The acquisition makes plenty of sense, believes Bloor Research analyst Philip Howard, because Avellino's software lacked in-depth integration with other data warehousing software vendors, with the exception of Trillium. Furthermore, Avellino had only one direct competitor in Evoke Software, which made it highly prized.
Avellino was not the only Berkshire company bought out by a US suitor. Merant was acquired by Serena Software for £206 million, bringing to an end the saga of a UK company that perhaps tried too hard to expand in the US. Merant was created in 1999, following Cobol tools vendor Micro Focus's purchase of database connectivity specialist InterSolv for $534 million, in a bid by Micro Focus to overcome a feared post-2000 fall in demand for its core mainframe-based products.

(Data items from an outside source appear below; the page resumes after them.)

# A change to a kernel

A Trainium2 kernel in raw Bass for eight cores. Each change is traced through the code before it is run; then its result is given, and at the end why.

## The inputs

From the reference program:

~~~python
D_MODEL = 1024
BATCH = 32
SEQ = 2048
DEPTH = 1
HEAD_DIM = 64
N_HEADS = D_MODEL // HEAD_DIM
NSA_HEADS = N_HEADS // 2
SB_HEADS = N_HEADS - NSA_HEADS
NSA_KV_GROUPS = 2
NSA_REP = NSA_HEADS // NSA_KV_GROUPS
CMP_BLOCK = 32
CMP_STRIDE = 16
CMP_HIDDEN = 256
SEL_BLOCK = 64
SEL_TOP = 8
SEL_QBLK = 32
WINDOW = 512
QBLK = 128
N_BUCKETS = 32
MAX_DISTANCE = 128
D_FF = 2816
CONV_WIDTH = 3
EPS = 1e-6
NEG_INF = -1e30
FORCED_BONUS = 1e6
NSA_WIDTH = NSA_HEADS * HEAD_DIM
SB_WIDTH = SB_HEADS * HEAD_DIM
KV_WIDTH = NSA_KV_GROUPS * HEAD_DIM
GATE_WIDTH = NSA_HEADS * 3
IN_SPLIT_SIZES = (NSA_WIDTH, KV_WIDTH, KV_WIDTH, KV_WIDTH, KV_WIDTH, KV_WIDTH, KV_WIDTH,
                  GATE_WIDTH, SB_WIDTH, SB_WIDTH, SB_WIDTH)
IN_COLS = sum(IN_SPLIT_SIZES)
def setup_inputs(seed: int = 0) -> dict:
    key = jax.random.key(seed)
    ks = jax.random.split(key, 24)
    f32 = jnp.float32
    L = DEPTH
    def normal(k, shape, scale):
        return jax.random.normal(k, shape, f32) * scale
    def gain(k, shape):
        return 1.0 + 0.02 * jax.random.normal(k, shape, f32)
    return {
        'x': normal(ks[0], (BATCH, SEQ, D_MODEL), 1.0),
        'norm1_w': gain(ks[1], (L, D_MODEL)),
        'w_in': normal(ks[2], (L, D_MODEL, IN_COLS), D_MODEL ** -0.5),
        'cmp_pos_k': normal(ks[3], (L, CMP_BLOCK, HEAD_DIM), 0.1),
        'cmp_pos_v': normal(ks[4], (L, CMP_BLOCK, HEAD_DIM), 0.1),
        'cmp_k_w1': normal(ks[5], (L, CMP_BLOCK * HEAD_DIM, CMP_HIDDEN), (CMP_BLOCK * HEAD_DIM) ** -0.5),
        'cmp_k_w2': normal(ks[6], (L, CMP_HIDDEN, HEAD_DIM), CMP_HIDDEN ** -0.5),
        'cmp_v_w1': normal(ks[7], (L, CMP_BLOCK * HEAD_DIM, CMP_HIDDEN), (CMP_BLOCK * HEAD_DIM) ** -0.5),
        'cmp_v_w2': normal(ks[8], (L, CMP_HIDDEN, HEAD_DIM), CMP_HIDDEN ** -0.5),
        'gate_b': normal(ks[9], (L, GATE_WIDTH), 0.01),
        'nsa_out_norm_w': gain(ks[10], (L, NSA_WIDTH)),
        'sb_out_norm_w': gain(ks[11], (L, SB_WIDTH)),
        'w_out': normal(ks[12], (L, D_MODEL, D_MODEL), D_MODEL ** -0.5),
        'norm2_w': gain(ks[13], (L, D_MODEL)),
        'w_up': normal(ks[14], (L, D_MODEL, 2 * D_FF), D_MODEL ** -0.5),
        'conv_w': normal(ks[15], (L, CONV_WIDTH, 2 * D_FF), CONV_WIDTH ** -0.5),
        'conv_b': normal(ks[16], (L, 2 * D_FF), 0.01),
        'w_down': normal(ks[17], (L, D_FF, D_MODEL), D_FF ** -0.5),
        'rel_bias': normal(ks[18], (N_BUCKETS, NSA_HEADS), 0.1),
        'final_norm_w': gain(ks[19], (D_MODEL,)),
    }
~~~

Within two years, Micro Focus was resurrected in a spin-off of the Cobol tools business. Then the database connectivity unit of InterSolv was similarly off-loaded as DataDirect Technologies.
The rump Merant was still a sizeable business of £79 million, based on the PVCS/Dimensions change management software and the Collage web content management product.
Serena CEO Mark Woodward says that the two companies offer complementary products in both software change management and web content management. The purchase will help make Serena a clear number two in both markets, he says. He also believes that there is ample opportunity for cost-cutting at Merant.
Both companies were also working on application lifecycle management offerings - a development effort that will now be merged. "This may be the most exciting part of the combination," says Woodward.